However, this also conceals a worrying concern — the concentration of power under algorithmic control. As more industry exchanges move to platforms like Kaito, the platform algorithm itself has gained enormous influence. Like the concern that Google's search algorithm determines which websites can be seen, Kaito's algorithm is actually deciding which voices are amplified. Although InfoFi claims to be fair, the analysis above also mentions that it tends to favor users with existing reputations. This may lead to innovative ideas or counter-opinions that do not gain the approval of mainstream KOLs being difficult to spread; over time, could this form another "information cocoon"?
The possibility of Kaito making algorithmic adjustments for commercial interests should also be noted — for example, the algorithm may favor promoting cooperative project information (according to observations, the system seems to clearly encourage users to discuss projects that have integrated with Kaito). As a crypto community that values decentralization, we should be vigilant against algorithmic monopolies and urge Kaito to maintain transparency and fairness in rule-making. Kaito has already publicly released some FAQs and basic principles, but the specific scoring details remain a black box. In the future, perhaps more DAO-like governance is needed, allowing the community to participate in supervising the evolution of the algorithm, ensuring that the InfoFi model truly fairly incentivizes high-quality information.
As a platform focusing on crypto news, Kaito first needs to continuously acquire data from Twitter (X). Through the official API interface, Kaito automatically captures metadata of each tweet, such as text, release time, likes, and retweets, associates it with author information and interaction user lists, laying the foundation for subsequent algorithmic judgments.
For example, a tweet discussing Bitcoin would have its content, release time, interaction heat, and the influencer status of the poster recorded by Kaito; if an industry big V participates in the interaction, the algorithm would determine that the information has higher value. The premise of achieving this is efficient scheduling and utilization of the Twitter API.
Since Elon Musk took over, Twitter has significantly increased API usage fees: the starting price for enterprise-level interfaces is as high as $42,000 per month (only capable of querying about 50 million tweets). To track the dynamics of the entire crypto circle, the required query volume far exceeds this level, posing a huge cost pressure for startups. Although Kaito's official has not detailed specific responses, it can be imagined that the team must carefully manage each API call. It is likely that they have adopted the following strategies to control data acquisition costs:
· Focus on key areas: Prioritize capturing data from core accounts and topics in specific crypto fields, rather than indiscriminately crawling the entire platform, to save on query quotas.

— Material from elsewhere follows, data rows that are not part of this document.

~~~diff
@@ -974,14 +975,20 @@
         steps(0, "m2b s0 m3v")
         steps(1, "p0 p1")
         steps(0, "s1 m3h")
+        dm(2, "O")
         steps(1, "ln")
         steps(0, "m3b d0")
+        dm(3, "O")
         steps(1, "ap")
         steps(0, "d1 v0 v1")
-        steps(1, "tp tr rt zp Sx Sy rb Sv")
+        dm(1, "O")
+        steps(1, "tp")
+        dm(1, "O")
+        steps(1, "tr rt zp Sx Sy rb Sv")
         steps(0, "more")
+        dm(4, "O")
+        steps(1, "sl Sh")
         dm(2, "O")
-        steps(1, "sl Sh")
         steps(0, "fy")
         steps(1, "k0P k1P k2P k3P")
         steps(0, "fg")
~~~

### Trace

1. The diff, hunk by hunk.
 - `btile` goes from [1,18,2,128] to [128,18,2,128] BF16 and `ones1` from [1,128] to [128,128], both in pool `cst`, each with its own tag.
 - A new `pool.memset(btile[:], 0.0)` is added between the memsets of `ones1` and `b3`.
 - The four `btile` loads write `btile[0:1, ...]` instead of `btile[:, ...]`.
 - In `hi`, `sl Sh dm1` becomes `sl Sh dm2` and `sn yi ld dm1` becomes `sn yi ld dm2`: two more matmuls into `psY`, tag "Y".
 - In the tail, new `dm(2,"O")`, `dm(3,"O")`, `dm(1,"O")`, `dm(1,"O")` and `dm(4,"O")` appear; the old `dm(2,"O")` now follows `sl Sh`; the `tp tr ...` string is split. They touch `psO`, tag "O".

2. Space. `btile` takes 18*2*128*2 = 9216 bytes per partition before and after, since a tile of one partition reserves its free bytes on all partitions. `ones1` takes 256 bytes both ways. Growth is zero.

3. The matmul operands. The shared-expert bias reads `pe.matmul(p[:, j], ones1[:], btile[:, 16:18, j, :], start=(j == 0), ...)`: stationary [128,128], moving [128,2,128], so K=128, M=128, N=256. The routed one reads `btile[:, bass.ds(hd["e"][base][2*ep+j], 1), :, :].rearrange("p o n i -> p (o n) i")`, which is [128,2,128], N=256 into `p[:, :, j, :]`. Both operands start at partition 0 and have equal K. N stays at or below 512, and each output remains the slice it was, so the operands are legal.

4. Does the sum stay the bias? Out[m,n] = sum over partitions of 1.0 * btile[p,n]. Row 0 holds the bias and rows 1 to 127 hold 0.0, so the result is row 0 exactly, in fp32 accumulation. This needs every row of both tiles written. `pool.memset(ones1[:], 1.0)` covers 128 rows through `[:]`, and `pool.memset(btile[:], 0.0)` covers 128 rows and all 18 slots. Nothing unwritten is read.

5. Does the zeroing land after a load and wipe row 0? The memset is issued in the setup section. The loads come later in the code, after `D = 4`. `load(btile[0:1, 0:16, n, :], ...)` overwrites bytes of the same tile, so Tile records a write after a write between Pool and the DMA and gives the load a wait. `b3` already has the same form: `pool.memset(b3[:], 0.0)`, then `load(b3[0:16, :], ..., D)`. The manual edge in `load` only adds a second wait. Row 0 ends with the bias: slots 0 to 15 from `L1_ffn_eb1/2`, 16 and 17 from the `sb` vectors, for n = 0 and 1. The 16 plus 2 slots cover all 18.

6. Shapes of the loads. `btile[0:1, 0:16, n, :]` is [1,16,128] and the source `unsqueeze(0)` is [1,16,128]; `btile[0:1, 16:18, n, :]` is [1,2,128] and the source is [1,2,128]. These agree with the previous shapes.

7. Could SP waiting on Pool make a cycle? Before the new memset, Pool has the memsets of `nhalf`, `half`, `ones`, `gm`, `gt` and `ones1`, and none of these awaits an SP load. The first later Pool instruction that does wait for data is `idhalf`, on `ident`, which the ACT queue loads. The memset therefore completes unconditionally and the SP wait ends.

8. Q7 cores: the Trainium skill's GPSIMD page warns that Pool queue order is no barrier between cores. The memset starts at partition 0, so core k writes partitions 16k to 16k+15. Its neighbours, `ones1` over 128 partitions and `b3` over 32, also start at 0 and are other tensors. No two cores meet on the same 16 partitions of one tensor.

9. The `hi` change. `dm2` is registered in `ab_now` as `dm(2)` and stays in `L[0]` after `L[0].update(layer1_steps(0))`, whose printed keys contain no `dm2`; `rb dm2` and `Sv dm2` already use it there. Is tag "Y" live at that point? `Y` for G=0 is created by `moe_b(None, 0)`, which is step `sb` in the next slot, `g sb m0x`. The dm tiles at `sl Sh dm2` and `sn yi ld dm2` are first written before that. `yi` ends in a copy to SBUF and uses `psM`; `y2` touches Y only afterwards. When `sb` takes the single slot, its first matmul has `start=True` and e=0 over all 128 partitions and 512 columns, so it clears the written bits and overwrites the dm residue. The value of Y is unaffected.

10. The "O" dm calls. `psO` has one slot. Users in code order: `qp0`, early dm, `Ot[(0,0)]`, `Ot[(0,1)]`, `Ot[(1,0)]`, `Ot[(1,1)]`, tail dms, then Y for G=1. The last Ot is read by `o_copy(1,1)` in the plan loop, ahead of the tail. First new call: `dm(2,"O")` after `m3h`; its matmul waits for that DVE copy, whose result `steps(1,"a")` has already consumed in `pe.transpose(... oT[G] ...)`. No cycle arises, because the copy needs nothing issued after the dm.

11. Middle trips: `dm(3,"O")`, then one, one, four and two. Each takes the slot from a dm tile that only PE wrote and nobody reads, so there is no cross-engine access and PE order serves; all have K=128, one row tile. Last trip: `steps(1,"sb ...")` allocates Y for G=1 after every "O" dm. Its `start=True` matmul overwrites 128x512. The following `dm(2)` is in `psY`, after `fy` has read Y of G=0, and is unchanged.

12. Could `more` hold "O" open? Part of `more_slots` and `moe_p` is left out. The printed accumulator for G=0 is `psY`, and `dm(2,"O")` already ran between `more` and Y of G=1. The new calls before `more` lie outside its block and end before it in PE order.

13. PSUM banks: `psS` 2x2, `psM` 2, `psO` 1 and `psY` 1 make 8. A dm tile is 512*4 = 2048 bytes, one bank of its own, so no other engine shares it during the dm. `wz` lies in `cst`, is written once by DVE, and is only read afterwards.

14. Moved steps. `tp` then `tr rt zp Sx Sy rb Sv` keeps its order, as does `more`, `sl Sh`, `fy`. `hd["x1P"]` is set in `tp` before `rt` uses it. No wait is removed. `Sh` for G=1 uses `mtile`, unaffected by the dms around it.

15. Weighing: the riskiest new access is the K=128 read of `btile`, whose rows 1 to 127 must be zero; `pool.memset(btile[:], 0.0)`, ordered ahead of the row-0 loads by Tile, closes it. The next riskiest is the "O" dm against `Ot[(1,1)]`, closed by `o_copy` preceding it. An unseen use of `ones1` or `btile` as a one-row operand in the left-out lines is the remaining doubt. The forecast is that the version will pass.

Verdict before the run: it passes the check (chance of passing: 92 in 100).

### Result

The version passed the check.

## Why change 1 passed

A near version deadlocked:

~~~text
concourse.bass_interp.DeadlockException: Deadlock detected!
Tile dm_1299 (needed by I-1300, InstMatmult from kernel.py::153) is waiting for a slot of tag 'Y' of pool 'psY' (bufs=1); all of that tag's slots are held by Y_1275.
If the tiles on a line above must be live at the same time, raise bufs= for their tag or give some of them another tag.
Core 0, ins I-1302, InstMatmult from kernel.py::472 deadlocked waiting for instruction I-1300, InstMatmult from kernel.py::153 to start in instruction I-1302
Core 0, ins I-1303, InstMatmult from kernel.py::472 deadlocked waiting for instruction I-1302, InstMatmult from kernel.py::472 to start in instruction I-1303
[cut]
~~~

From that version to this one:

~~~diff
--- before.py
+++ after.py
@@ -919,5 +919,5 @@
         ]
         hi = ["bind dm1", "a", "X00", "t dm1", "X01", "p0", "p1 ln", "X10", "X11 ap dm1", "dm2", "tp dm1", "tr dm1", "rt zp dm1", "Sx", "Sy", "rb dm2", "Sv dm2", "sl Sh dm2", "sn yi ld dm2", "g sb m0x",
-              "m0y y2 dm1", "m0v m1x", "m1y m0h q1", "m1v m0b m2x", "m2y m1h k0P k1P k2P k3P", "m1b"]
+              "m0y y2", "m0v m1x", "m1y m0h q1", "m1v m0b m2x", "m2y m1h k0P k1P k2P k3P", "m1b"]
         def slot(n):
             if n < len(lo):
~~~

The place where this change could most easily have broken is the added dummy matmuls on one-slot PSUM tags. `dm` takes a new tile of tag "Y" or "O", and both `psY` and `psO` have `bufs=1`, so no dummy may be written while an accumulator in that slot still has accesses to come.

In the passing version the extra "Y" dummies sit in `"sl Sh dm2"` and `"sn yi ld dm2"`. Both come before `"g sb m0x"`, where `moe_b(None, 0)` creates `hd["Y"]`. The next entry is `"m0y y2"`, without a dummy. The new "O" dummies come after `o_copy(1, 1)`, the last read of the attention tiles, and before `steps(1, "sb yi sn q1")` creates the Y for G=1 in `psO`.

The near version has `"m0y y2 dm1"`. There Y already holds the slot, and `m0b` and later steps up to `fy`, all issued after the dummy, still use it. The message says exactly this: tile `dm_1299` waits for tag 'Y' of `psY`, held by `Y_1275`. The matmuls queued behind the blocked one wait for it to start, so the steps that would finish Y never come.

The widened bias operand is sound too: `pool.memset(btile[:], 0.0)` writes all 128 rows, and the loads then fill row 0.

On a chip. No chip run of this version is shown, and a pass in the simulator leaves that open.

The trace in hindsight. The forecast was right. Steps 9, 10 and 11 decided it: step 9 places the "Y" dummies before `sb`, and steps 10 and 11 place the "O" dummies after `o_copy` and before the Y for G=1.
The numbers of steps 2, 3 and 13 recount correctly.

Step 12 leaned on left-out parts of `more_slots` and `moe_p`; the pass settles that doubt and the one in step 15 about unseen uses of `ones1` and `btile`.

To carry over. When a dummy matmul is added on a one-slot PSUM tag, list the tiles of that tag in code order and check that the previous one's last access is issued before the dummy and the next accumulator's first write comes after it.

· Batch queries and caching: Use batch queries and caching techniques to reduce repeated requests and minimize the number of API calls as much as possible.
· User authorization crowdsourcing: Some analysts speculate that Kaito requires users to bind X accounts to obtain authorization tokens, outsourcing some data capture tasks to users themselves, thereby bypassing official frequency limits.
In Jesse's view, these strategies are all aimed at minimizing data costs and risks while not affecting core functionality, ensuring that the InfoFi model has a stable data source.
Obtaining massive data is just the beginning, and Kaito's more important weapon is calling upon OpenAI's ChatGPT model to perform semantic analysis and quality assessment of content. Simply put, Kaito lets AI act as an "information connoisseur" and "filter." Whenever a user posts on X, the backend algorithm analyzes the content intelligently, including identifying the topic discussed in the tweet, assessing the content's value, and determining if there are any botting or cheating behaviors.
With advanced large language models, Kaito claims to be able to transcend language barriers, understanding and rating multilingual content such as English and Chinese equally, without favoritism. This means that regardless of the language used by the user to express their views, they can theoretically receive the corresponding Yap point rewards.
ChatGPT models are also used to identify spam and filler content. According to Kaito's official and community introduction, they place great emphasis on the originality and depth of content, and will not give high scores just because of high interaction data, nor will they reward purely botting or meaningless interactions. For example, even if a tweet mechanically repeats keywords like "cryptocurrency" or "Crypto," it cannot trick the AI to gain score increases, because the system prioritizes real, meaningful discussions.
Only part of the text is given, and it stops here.